◆ Study material:
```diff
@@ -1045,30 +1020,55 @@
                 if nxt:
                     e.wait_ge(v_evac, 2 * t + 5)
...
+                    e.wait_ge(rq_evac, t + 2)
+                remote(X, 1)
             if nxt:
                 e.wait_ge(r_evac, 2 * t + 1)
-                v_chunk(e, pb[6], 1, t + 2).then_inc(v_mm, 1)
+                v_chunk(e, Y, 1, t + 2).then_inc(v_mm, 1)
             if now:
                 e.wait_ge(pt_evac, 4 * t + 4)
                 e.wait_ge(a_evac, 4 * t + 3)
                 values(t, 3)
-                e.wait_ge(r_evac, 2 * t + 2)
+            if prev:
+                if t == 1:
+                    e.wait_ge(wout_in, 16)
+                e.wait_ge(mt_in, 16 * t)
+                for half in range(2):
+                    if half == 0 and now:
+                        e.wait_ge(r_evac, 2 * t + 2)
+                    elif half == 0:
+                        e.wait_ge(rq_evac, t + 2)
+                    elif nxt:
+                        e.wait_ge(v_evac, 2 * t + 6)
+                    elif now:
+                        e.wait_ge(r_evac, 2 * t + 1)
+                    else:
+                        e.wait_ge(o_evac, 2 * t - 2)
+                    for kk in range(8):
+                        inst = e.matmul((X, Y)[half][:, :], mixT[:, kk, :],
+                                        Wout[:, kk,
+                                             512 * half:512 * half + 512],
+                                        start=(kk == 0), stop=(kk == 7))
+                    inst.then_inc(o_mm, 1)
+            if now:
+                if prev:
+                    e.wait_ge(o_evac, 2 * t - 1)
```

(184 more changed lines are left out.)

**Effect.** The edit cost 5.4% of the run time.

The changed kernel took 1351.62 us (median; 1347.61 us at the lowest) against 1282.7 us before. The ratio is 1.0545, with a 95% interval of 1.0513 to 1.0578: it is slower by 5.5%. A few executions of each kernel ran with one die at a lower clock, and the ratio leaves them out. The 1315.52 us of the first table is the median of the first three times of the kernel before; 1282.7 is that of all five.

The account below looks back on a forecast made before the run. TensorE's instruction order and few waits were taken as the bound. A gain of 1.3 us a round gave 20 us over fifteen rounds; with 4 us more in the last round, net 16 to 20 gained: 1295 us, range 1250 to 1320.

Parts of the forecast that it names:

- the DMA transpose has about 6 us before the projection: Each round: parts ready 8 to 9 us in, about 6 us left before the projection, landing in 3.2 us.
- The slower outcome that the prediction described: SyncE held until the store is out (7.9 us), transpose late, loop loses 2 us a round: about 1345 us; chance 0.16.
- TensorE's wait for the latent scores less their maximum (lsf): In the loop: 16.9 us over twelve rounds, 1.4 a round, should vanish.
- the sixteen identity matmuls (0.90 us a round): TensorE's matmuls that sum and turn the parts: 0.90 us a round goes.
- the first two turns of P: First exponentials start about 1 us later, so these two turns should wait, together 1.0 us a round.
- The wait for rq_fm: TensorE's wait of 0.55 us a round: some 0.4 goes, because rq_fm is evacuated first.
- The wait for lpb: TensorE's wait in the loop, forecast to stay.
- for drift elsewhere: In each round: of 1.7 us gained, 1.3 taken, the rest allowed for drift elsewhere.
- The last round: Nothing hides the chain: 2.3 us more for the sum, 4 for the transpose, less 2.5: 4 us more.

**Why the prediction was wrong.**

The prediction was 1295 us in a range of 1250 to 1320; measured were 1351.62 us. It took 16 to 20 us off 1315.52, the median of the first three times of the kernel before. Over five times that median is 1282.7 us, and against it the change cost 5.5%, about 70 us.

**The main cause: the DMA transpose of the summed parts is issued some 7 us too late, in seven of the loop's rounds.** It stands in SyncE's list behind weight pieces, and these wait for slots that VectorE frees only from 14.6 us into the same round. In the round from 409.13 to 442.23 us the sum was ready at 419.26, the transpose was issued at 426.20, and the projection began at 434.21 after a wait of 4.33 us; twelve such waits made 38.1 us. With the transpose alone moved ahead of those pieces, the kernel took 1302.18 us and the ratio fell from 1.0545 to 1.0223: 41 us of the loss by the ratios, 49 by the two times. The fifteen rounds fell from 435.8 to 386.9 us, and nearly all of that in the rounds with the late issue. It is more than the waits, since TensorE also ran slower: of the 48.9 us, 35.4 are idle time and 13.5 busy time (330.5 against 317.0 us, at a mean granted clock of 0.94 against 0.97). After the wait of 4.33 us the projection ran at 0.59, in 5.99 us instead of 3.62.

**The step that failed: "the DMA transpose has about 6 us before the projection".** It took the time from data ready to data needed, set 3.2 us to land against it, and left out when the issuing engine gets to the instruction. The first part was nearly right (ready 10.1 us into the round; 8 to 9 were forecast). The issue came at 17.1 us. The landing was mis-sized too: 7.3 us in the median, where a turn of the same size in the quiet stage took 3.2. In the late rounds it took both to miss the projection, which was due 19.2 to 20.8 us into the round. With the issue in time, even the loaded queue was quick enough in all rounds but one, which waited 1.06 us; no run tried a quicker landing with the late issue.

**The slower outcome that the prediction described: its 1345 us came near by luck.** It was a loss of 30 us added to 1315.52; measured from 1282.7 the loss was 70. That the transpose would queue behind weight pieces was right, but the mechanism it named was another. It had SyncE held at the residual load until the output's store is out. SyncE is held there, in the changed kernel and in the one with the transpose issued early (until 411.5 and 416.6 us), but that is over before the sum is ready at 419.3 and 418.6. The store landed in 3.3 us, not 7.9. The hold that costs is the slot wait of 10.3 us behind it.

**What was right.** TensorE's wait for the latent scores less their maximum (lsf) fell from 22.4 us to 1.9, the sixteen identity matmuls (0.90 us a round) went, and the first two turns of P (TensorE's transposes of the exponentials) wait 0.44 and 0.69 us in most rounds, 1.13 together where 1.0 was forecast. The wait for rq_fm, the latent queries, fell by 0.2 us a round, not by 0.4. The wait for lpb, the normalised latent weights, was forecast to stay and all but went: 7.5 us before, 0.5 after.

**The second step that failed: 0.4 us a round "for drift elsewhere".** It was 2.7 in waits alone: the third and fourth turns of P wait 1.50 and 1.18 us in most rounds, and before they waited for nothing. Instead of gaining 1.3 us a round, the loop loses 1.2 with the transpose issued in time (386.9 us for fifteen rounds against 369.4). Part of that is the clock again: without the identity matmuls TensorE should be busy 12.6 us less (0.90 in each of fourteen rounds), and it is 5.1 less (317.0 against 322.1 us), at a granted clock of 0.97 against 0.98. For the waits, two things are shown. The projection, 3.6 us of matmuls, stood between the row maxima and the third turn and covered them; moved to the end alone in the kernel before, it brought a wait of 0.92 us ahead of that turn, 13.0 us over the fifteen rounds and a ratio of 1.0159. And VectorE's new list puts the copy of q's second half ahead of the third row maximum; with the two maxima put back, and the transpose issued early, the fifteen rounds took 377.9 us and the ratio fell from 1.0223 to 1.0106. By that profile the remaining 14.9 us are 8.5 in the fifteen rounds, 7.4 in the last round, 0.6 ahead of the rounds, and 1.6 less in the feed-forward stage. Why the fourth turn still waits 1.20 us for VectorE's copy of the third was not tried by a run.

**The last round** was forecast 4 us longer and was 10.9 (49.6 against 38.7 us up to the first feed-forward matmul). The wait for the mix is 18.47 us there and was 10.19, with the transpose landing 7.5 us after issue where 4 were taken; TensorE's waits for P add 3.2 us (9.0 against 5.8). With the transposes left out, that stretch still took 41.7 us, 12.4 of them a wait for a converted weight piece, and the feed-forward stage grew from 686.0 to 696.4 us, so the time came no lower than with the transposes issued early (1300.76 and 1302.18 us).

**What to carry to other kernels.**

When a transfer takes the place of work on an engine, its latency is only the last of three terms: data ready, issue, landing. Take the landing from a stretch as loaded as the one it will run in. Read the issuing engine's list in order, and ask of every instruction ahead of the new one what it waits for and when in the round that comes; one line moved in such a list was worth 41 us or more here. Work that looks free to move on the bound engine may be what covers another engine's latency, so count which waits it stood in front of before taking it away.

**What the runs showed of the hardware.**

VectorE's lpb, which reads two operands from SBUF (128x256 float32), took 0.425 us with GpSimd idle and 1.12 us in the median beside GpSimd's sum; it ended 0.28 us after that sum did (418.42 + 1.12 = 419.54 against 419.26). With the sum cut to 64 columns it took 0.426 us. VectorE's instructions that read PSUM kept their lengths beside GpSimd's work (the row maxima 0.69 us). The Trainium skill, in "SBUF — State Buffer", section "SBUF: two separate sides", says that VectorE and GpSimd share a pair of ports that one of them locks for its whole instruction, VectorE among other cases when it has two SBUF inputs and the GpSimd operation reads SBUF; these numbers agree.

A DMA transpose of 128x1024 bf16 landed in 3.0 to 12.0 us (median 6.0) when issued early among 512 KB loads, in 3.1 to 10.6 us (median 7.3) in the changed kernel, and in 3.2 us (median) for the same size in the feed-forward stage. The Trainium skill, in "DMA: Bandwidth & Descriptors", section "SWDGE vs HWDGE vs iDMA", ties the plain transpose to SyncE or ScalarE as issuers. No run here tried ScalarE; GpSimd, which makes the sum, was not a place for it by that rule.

◆ Exercise goal:
Look back at the entries above and repeat, unchanged, every line from the line holding "- The slower" through the line holding "- the sixteen".

◆ Finished task:
- The slower outcome that the prediction described: SyncE held until the store is out (7.9 us), transpose late, loop loses 2 us a round: about 1345 us; chance 0.16.
- TensorE's wait for the latent scores less their maximum (lsf): In the loop: 16.9 us over twelve rounds, 1.4 a round, should vanish.
- the sixteen identity matmuls (0.90 us a round): TensorE's matmuls that sum and turn the parts: 0.90 us a round goes.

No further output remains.